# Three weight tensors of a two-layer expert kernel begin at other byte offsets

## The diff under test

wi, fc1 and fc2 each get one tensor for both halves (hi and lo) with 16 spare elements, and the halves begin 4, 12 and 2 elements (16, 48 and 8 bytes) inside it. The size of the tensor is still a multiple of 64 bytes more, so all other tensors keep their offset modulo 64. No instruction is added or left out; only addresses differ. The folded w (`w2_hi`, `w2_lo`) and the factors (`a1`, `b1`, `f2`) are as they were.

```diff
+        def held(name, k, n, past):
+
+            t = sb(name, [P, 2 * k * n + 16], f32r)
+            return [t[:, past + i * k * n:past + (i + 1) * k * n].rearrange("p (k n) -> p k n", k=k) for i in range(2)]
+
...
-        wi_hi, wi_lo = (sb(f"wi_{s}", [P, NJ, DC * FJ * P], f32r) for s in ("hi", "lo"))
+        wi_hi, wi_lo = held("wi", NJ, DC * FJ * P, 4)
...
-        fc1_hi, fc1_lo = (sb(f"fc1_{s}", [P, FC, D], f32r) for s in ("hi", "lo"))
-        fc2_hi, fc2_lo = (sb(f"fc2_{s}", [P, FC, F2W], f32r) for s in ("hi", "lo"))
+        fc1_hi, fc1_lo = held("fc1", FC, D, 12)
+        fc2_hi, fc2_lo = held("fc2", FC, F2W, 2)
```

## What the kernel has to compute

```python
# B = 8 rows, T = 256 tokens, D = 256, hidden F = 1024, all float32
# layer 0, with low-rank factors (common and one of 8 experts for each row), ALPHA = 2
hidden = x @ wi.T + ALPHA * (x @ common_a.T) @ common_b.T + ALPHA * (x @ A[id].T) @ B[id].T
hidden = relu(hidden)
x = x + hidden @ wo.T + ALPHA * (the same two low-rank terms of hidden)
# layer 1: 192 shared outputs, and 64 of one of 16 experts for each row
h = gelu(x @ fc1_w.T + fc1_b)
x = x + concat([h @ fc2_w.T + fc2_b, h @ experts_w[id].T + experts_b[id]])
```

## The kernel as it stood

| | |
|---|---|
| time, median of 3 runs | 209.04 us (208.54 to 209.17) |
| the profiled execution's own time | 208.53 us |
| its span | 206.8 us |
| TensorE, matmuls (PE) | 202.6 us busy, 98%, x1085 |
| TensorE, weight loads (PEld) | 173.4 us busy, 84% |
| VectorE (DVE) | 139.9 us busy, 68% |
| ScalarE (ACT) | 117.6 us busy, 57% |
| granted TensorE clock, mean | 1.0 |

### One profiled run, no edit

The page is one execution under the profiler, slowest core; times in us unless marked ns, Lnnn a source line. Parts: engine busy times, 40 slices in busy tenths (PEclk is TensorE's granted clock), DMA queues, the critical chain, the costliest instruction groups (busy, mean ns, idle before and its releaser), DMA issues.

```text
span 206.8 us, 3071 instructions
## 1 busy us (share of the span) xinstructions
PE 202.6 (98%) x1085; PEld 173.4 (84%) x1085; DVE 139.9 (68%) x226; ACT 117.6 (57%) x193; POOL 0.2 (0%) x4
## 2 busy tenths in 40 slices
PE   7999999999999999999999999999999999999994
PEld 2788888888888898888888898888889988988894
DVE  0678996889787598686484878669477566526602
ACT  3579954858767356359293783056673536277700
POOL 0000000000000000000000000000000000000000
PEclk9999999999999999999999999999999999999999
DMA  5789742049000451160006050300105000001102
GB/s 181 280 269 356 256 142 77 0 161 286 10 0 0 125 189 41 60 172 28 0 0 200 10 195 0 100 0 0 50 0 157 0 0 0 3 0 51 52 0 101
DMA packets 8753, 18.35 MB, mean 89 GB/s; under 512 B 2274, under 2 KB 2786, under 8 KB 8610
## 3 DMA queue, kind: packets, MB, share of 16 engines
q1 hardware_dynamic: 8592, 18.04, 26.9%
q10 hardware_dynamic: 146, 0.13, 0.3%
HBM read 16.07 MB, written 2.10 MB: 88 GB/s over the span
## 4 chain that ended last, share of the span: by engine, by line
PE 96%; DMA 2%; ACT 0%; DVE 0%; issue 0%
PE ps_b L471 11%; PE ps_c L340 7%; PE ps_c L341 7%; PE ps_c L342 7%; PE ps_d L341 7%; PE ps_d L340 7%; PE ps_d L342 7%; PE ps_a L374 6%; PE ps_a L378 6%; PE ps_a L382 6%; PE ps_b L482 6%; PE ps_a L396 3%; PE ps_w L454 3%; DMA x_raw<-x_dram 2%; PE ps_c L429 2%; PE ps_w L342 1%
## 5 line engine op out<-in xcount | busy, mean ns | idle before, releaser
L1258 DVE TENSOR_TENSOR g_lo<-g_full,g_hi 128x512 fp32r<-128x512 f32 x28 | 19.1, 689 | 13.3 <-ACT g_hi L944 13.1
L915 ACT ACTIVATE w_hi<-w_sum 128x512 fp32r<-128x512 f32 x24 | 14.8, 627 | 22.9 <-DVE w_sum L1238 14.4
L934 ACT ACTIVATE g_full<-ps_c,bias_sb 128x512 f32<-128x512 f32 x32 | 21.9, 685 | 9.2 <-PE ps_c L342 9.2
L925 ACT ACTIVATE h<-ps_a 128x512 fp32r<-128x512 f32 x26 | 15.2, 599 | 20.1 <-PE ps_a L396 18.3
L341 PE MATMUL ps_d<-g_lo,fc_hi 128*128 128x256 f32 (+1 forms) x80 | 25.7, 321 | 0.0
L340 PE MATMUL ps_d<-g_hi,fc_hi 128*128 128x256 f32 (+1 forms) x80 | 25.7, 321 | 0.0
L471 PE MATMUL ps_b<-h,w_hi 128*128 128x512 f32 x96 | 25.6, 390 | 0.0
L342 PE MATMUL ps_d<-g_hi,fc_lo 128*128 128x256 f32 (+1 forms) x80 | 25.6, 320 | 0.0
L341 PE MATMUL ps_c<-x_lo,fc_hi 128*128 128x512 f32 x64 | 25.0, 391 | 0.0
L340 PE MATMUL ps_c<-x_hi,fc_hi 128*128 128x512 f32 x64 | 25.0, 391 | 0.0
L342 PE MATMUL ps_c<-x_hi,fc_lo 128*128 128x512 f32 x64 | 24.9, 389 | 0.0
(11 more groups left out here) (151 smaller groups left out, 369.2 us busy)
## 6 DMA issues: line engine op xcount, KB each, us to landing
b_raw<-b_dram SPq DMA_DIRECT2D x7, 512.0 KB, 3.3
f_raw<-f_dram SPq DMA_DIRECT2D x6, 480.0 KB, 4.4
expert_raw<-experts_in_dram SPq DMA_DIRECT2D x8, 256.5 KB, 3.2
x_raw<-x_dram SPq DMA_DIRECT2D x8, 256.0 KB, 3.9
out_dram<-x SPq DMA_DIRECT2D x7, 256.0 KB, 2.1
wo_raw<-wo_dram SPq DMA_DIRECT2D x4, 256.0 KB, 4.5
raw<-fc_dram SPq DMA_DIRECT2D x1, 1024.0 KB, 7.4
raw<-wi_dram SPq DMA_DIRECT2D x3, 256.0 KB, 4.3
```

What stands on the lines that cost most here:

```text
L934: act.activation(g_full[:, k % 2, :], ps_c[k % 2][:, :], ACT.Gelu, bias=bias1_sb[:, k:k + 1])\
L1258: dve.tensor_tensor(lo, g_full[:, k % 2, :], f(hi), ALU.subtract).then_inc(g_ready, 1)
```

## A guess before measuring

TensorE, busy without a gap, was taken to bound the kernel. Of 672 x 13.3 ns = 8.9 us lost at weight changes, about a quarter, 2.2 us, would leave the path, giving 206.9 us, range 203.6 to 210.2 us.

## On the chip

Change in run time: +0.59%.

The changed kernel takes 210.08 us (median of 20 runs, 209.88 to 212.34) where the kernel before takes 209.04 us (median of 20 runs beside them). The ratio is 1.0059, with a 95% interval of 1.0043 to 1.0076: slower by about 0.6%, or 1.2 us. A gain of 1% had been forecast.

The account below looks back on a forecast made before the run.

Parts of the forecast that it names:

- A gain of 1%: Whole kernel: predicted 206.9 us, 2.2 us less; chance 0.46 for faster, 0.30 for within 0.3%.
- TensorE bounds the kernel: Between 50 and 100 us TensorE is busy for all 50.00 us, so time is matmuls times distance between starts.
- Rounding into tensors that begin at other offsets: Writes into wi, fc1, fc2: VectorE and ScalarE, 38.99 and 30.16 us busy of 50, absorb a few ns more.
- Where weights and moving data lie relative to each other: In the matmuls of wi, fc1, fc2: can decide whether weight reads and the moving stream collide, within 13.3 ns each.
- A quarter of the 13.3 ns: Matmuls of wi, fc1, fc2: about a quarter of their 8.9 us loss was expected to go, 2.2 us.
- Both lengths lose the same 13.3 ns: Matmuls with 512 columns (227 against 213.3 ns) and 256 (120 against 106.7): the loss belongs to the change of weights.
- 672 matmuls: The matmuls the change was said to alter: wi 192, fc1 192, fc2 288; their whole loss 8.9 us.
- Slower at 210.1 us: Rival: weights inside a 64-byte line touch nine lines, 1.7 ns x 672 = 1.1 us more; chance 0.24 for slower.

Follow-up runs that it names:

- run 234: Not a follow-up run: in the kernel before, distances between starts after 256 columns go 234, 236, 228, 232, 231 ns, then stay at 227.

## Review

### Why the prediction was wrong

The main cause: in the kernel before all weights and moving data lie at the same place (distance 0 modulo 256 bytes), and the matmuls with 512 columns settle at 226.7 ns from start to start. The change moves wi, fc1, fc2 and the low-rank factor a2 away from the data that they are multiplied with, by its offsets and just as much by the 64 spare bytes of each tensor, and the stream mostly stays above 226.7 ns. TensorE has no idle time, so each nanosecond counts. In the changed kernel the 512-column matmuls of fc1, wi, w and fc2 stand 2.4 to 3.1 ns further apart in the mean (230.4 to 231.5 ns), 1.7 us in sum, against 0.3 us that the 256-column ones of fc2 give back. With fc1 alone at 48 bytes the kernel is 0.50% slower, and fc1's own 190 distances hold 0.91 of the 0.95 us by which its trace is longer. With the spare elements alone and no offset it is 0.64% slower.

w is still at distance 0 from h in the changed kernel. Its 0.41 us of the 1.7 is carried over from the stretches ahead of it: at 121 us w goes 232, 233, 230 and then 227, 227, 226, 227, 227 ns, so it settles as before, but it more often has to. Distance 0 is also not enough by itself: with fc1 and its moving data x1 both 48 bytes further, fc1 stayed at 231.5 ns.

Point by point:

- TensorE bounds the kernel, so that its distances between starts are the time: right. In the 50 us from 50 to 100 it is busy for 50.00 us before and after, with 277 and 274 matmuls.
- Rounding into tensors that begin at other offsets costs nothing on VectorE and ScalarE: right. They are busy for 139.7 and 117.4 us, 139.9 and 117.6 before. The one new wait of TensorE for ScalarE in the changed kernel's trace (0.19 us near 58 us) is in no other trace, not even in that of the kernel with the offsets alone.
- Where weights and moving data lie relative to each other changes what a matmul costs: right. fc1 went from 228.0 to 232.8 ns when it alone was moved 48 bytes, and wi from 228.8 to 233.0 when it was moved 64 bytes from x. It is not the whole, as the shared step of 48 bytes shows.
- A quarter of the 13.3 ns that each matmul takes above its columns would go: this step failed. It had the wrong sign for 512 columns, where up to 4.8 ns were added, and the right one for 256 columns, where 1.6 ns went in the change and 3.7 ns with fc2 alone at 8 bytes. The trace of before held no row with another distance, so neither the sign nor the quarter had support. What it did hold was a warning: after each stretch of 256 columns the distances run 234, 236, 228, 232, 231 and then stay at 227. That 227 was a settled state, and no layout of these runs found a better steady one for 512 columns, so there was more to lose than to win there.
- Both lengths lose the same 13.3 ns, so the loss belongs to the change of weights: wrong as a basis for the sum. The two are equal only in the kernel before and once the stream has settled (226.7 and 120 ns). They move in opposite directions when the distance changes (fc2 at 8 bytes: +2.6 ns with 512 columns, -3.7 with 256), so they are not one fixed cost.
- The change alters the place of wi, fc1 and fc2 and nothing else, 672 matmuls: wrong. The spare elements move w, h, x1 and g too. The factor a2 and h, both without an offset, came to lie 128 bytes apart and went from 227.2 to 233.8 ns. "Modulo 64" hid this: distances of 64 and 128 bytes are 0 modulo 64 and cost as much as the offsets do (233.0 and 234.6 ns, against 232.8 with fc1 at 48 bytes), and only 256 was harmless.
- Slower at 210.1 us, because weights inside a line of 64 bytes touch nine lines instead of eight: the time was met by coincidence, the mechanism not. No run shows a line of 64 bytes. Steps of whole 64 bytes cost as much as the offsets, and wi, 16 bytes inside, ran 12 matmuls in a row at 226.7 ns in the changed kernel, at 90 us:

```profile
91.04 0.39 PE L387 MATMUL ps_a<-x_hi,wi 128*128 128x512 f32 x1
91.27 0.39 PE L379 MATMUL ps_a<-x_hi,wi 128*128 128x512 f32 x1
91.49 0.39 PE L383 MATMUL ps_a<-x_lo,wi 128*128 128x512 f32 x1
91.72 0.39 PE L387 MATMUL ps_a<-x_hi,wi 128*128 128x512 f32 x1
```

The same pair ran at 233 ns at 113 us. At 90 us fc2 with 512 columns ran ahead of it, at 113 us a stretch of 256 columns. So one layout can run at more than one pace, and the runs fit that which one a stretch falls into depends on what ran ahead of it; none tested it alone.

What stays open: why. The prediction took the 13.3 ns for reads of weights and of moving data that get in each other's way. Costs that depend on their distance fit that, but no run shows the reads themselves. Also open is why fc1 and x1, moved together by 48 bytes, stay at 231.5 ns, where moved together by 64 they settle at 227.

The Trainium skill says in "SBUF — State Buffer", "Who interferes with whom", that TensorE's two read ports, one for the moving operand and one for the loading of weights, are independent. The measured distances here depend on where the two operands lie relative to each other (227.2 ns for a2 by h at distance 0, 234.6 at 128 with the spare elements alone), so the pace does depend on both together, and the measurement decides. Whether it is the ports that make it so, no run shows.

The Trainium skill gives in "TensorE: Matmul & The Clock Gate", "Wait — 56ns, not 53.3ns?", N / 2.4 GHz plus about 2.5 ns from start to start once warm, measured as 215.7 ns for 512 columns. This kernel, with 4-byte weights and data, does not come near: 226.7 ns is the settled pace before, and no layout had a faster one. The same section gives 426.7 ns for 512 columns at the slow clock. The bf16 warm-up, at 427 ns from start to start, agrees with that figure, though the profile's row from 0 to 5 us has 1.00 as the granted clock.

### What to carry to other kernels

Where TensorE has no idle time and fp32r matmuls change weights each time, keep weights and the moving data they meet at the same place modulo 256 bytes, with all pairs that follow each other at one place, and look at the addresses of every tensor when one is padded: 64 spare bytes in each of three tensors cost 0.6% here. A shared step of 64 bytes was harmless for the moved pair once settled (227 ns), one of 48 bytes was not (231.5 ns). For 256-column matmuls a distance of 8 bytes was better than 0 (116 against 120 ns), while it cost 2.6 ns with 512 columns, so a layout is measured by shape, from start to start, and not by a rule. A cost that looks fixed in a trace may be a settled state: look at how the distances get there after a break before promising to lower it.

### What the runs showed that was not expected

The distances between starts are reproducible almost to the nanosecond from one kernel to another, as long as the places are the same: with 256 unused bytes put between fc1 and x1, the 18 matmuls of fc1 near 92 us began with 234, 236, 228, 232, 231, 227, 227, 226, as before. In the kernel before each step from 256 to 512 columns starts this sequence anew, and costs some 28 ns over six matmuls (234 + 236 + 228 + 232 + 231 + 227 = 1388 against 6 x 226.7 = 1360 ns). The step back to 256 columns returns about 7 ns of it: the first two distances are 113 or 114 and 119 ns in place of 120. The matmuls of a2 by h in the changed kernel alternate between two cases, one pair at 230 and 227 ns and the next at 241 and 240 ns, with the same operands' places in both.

-=-=-=-=-

What needs to be done :: For this exercise, please copy exactly the lines of the material above from its first line through the line where "## The diff under test" appears.

Task answer ::
# Three weight tensors of a two-layer expert kernel begin at other byte offsets

## The diff under test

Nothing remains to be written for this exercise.